D’autres signes apparaissent progressivement : les boulets s’élargissent, gonflent, et chauffent. Le cheval trébuche fréquemment, tape du pied, se couche souvent. Il peut s’asseoir comme un chien avant de se lever complètement, ou chercher à s’appuyer sur des objets pour soulager la douleur. Des changements de comportement, une irritabilité inhabituelles, ou encore des anomalies cutanées (peau lâche, taches blanches) peuvent également apparaître.
Comment le vétérinaire pose le diagnostic
Le diagnostic de la DSLD reste délicat, surtout en début de maladie. Beaucoup de symptômes ressemblent à d’autres pathologies comme les coliques ou des troubles neurologiques. Le vétérinaire commence par la palpation : les ligaments suspenseurs des chevaux atteints sont élargis, durs, parfois nodulaires ou spongieux. Des tests de flexion des boulets sont réalisés. Si deux membres ou plus échouent au test, une DSLD est fortement suspectée.
L’échographie reste l’outil de référence. Elle révèle un élargissement des branches médiale et latérale du ligament, des déchirures des fibres de collagène, des irrégularités de structure, voire des calcifications. Seule l’imagerie permet de trancher avec certitude, comme pour distinguer desmite et tendinite. D’ailleurs, la distinction est notable : si tu t’intéresses aux pathologies articulaires du cheval, les mécanismes dégénératifs se retrouvent aussi dans l’arthrose chez le cheval, qui suit une logique similaire de dégradation progressive du tissu conjonctif.

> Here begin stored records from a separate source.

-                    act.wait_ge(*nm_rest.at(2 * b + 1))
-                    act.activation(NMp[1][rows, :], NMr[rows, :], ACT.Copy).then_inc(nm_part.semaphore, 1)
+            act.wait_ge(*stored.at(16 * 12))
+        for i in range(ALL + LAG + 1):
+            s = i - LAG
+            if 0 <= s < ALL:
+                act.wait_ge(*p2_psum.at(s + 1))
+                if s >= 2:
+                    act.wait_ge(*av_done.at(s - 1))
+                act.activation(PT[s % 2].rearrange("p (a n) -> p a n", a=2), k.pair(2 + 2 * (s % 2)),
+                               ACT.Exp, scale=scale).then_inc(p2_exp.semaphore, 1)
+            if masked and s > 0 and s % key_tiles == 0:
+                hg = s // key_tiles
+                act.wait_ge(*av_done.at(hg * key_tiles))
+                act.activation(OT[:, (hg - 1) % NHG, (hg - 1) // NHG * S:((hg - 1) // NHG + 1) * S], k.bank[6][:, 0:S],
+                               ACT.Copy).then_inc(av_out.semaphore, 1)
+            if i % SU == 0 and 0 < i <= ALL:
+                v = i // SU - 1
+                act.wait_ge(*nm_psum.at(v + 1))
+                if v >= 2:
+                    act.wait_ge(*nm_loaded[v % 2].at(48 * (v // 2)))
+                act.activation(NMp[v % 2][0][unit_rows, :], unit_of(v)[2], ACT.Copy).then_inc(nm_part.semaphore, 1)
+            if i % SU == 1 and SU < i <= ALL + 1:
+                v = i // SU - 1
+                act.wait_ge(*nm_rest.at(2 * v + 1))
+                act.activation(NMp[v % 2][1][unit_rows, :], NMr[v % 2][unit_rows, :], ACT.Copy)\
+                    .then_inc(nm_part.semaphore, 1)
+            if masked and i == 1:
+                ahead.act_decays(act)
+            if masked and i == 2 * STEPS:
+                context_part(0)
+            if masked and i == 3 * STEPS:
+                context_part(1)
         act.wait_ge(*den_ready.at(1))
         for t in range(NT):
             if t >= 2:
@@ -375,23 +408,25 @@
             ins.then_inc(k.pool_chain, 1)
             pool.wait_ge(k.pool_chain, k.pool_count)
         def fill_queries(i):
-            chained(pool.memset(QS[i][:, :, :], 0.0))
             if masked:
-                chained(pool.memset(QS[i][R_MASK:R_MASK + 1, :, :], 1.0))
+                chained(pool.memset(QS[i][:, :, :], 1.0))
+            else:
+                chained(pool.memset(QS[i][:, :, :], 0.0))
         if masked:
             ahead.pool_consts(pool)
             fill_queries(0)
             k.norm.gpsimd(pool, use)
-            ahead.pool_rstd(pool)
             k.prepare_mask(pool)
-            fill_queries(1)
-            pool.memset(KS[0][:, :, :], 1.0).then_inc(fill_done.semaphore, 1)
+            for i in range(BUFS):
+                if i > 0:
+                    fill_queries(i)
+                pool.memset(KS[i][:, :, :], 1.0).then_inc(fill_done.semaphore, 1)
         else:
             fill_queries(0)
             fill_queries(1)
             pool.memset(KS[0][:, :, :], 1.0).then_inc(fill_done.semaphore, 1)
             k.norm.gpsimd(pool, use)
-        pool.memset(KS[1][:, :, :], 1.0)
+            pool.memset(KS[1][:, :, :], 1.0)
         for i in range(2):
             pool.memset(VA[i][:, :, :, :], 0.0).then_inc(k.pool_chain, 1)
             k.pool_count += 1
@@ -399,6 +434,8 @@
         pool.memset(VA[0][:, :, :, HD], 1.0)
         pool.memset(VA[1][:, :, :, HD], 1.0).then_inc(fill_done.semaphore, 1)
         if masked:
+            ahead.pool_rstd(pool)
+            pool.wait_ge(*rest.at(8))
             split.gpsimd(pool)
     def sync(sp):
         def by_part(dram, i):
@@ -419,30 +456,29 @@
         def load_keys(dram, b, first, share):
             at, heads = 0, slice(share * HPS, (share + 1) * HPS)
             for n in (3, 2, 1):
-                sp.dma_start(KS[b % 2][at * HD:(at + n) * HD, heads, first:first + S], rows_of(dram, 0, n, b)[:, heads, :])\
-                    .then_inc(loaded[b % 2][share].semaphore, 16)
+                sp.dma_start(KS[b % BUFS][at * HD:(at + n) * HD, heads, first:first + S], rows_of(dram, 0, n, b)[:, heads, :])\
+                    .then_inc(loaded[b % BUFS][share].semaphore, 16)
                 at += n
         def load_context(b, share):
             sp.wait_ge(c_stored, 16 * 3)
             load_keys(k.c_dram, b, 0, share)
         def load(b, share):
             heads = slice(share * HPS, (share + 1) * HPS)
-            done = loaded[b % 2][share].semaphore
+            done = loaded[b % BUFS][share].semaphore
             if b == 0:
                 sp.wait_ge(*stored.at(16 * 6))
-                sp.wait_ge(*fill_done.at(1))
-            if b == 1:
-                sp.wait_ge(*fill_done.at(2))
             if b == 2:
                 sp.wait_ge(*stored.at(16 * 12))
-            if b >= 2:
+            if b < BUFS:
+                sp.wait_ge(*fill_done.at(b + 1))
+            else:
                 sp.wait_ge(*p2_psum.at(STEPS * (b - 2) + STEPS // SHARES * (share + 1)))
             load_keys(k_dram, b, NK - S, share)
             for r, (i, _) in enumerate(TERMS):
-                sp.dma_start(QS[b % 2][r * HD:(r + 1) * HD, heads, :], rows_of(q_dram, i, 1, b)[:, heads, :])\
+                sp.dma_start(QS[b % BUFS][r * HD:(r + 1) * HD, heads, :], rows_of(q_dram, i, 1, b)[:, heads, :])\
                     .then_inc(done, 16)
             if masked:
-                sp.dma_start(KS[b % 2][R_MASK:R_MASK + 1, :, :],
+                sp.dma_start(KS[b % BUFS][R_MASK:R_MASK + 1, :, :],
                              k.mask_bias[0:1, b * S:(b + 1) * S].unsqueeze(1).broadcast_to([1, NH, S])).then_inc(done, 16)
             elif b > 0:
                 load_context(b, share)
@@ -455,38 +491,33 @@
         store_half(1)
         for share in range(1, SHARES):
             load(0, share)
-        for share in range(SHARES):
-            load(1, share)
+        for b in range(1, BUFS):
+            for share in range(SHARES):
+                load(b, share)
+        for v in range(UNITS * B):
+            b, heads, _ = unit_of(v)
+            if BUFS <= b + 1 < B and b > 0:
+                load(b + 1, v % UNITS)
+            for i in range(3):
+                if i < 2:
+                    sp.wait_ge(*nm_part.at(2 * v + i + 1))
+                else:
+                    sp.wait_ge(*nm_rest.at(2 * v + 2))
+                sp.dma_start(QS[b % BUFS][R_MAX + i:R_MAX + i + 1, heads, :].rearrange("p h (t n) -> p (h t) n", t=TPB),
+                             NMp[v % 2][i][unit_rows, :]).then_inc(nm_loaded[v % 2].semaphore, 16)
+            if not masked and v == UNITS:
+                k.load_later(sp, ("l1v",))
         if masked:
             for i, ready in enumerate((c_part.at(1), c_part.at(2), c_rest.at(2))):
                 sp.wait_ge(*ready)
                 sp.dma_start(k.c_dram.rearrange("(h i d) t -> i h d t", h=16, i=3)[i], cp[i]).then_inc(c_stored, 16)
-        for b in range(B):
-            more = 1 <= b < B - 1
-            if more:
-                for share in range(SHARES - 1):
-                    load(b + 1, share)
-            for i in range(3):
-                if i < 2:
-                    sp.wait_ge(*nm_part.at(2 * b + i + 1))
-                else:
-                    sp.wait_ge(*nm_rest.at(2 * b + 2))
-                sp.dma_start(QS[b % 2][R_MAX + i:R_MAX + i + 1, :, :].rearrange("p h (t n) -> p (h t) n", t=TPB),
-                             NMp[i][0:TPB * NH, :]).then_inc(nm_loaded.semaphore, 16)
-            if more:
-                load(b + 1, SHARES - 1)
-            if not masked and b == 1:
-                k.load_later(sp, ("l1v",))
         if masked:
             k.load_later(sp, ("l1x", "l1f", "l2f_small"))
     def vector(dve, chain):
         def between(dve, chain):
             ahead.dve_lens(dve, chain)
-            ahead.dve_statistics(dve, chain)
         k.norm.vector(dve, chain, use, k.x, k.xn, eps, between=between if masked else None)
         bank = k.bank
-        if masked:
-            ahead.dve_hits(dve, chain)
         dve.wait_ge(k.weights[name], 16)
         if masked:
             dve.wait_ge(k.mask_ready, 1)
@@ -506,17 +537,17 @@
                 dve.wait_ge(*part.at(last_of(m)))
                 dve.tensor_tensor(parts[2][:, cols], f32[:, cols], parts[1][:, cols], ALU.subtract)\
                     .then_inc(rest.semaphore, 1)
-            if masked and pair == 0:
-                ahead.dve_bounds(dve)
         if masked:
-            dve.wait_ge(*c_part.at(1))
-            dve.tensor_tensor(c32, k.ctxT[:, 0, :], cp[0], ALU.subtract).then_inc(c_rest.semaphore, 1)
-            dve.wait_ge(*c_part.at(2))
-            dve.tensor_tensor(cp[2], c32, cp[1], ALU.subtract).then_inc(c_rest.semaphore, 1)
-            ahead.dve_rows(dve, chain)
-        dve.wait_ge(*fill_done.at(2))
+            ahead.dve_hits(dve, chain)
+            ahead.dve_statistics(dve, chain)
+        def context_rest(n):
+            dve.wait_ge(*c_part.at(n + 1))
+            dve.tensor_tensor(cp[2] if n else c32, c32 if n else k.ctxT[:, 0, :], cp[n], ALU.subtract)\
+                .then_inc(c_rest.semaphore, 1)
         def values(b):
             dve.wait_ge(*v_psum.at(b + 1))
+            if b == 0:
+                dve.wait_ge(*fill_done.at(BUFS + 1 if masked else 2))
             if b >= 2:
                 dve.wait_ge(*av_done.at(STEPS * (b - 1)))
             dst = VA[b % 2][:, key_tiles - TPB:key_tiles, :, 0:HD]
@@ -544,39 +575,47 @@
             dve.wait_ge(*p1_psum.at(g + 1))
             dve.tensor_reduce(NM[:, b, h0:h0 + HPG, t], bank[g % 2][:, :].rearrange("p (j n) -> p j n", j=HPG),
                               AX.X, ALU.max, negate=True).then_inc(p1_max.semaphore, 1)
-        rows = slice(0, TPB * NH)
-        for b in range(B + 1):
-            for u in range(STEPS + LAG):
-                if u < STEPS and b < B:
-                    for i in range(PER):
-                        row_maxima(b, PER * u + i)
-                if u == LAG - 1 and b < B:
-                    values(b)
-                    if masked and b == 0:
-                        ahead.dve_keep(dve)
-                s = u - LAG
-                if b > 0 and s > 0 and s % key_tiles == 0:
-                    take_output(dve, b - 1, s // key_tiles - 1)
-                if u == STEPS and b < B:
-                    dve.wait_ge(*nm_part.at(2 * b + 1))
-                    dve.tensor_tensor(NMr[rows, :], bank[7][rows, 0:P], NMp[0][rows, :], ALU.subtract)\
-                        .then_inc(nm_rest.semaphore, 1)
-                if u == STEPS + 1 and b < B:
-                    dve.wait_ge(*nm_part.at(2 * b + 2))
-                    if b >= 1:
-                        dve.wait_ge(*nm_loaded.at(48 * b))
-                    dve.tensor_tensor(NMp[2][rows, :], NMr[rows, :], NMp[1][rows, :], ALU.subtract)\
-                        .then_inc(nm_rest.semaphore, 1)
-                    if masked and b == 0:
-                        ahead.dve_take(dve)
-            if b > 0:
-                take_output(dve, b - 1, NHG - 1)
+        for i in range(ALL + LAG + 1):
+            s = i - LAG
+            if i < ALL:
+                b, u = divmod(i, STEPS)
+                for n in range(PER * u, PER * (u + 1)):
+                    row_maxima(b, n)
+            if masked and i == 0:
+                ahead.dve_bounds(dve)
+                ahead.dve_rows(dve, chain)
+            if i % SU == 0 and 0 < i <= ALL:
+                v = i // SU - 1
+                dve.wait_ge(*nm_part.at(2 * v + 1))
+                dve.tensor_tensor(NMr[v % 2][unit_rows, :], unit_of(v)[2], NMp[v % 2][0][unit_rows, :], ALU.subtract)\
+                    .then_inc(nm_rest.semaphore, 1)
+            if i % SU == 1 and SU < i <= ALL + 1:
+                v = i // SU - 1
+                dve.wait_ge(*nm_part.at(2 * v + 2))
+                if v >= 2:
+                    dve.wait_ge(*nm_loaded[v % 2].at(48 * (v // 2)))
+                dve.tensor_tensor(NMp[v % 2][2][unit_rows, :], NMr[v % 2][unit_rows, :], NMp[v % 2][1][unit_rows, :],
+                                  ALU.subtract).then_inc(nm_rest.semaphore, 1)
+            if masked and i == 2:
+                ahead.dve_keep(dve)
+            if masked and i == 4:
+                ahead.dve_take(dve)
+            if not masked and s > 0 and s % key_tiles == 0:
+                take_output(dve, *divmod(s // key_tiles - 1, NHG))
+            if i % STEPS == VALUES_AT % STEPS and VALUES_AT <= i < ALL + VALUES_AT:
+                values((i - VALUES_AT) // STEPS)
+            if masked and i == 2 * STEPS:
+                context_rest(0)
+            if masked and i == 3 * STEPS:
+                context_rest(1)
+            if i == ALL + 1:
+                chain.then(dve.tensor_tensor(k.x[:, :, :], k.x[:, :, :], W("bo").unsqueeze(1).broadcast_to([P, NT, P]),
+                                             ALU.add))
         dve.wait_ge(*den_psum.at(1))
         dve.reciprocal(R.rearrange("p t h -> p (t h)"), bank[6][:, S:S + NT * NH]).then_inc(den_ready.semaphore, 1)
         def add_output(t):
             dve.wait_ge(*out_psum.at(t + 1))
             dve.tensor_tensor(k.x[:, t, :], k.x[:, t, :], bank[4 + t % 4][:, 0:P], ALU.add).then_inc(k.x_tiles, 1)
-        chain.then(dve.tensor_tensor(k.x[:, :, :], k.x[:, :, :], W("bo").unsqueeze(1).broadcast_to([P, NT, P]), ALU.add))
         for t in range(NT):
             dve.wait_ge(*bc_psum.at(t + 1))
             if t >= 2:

| Critère | Desmite | Tendinite |
|---|---|---|
| Tissu touché | Ligament (os à os) | Tendon (muscle à os) |
| Cause fréquente | Trauma, déséquilibre biomécanique | Effort excessif, terrain dur |
| Durée de repos | 6 mois à 1 an | 6 mois à 1 an |
| Diagnostic de certitude | Échographie | Échographie |
Gérer et accompagner un cheval atteint de DSLD
Traitements et soins palliatifs
Soyons directs : il n’existe à ce jour aucun traitement curatif pour la DSLD. Aucun moyen fiable ne permet d’en stopper la progression. Cela m’a profondément attristé lorsque j’ai dû l’expliquer à des propriétaires dans mon centre. Pourtant, des soins adaptés peuvent préserver la qualité de vie du cheval pendant de nombreuses années.

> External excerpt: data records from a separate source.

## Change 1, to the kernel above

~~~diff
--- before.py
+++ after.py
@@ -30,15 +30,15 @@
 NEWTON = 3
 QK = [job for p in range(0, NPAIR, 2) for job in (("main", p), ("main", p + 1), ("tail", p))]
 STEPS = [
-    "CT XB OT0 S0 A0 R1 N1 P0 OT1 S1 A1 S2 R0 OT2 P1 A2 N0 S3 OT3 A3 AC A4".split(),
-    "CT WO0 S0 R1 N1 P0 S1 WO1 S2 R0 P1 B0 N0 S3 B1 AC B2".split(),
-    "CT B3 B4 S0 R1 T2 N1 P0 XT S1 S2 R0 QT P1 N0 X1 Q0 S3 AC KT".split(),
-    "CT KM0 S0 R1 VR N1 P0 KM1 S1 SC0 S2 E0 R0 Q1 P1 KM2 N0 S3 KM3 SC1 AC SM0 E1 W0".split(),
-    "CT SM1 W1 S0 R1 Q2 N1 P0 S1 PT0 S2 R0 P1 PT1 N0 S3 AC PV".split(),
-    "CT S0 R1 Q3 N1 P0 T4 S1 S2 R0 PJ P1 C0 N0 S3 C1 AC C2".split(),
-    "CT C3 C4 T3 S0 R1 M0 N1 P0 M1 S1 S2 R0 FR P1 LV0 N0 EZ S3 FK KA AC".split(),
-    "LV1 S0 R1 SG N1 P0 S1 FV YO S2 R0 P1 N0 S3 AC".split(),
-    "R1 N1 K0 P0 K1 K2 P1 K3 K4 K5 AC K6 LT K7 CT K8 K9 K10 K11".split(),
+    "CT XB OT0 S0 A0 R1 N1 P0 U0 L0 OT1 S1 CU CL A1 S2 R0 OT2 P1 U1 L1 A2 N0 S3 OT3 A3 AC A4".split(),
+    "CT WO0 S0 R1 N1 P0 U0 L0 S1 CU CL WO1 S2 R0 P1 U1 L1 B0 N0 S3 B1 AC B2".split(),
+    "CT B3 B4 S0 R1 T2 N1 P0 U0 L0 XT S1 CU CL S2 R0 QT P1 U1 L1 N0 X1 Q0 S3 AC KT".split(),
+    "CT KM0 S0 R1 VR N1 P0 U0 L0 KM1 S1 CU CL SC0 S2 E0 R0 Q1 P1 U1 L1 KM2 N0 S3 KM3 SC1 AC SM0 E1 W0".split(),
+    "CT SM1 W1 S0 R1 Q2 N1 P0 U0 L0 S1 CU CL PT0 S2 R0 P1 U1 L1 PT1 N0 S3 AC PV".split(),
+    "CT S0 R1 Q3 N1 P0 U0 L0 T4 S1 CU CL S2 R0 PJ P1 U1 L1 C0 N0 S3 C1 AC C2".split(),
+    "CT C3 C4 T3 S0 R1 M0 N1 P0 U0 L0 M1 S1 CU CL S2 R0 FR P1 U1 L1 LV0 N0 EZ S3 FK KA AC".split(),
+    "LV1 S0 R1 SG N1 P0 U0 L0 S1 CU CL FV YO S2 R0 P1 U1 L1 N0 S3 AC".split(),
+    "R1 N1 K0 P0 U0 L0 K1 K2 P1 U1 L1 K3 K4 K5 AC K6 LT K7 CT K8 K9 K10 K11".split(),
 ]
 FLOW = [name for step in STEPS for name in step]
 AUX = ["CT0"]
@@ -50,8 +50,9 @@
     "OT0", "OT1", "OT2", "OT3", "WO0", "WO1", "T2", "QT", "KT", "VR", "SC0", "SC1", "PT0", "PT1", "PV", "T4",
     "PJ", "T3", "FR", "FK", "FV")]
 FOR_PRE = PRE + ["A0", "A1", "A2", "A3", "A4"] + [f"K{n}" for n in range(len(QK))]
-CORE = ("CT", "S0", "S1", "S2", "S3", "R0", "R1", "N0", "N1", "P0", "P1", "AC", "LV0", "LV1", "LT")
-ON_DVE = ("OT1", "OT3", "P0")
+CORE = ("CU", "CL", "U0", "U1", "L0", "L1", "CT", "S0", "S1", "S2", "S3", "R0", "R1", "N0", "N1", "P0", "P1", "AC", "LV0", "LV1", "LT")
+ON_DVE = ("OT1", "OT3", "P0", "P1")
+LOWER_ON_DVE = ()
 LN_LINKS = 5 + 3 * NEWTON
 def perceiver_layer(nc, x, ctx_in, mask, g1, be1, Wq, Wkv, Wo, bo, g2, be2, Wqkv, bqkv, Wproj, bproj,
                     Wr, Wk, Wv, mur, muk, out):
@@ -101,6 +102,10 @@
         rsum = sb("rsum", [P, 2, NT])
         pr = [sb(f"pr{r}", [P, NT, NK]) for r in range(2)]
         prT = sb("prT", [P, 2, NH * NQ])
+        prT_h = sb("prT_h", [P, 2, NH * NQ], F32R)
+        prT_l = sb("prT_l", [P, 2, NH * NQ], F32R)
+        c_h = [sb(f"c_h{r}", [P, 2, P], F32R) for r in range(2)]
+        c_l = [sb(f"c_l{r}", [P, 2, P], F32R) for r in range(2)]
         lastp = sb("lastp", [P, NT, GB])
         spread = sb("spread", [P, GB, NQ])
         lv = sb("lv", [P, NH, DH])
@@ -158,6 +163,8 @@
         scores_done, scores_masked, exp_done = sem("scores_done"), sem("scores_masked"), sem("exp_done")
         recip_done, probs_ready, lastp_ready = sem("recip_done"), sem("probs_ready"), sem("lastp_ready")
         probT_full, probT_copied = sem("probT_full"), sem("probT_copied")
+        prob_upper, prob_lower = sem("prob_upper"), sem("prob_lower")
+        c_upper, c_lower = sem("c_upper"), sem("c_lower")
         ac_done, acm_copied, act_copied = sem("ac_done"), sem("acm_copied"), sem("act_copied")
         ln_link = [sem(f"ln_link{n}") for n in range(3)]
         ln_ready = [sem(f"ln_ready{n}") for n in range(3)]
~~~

La ferrure orthopédique aide à soutenir les membres affectés. Une alimentation pauvre en amidon et en sucres limite les processus inflammatoires. Des sources d’oméga-3 anti-inflammatoires, ainsi que des suppléments comme le MSM (méthylsulfonylméthane), soutiennent la santé des tissus conjonctifs. Pour la douleur, des anti-inflammatoires comme le firocoxib peuvent être utilisés sur prescription vétérinaire. La phénylbutazone, elle, reste réservée aux traitements courts en raison de ses effets gastro-intestinaux.
Prévention et pratiques d’élevage responsables
La prévention commence avant même l’achat. Pour les races à risque comme le Paso Fino ou le Peruvian Paso, une évaluation ligamentaire lors de l’examen préachat est fortement recommandée. Du côté de l’élevage, éviter de reproduire des chevaux avec des antécédents connus de DSLD est essentiel pour ne pas propager le gène dans les générations suivantes.

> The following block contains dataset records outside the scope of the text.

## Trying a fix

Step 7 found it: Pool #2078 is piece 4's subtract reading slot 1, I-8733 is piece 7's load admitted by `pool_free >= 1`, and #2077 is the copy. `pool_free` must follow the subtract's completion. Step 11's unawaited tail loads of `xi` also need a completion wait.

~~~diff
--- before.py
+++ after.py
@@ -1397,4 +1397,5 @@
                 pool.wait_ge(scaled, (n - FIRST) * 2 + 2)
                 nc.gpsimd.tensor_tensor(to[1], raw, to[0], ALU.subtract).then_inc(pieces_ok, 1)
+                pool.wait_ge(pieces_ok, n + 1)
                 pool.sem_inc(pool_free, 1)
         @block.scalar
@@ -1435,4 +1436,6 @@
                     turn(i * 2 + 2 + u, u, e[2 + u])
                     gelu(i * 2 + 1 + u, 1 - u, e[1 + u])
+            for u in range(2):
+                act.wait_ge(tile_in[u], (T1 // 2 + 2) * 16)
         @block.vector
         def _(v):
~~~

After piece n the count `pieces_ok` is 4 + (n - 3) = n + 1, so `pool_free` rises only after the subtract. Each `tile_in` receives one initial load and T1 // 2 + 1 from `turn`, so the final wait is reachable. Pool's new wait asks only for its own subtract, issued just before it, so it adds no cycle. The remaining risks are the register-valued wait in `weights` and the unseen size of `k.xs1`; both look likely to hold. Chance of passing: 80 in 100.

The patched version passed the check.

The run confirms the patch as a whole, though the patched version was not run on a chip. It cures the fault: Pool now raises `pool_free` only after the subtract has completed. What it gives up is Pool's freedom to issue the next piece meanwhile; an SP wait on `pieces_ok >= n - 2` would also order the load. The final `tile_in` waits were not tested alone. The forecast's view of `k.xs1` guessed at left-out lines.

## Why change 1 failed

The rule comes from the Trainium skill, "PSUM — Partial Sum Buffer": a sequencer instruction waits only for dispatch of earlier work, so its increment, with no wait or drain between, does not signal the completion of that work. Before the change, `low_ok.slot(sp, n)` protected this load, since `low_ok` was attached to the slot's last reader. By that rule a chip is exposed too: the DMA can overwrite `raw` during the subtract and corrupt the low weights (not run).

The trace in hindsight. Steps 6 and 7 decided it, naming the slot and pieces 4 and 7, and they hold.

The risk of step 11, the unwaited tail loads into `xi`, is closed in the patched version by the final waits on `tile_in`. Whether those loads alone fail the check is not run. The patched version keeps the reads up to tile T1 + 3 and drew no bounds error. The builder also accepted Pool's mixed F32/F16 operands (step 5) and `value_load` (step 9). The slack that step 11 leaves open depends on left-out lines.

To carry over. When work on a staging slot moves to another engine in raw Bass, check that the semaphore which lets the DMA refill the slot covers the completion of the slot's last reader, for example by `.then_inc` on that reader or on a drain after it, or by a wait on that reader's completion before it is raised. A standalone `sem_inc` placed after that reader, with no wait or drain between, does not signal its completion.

La difficulté réside dans le fait que la maladie se manifeste tardivement. Un cheval peut terminer ses années de reproduction sans afficher le moindre symptôme, transmettant silencieusement la prédisposition génétique. La recherche travaille actuellement sur un test génétique qui permettrait d’identifier les chevaux porteurs avant même l’apparition des premiers signes cliniques. Cette avancée changerait profondément les pratiques d’élevage.
Pour les protections, les bandes et guêtres de soutien restent de bons alliés, à condition de ne pas les laisser plus de 12 heures par jour. Le mouvement régulier à faible intensité, en liberté autant que possible, reste préférable au repos prolongé en box.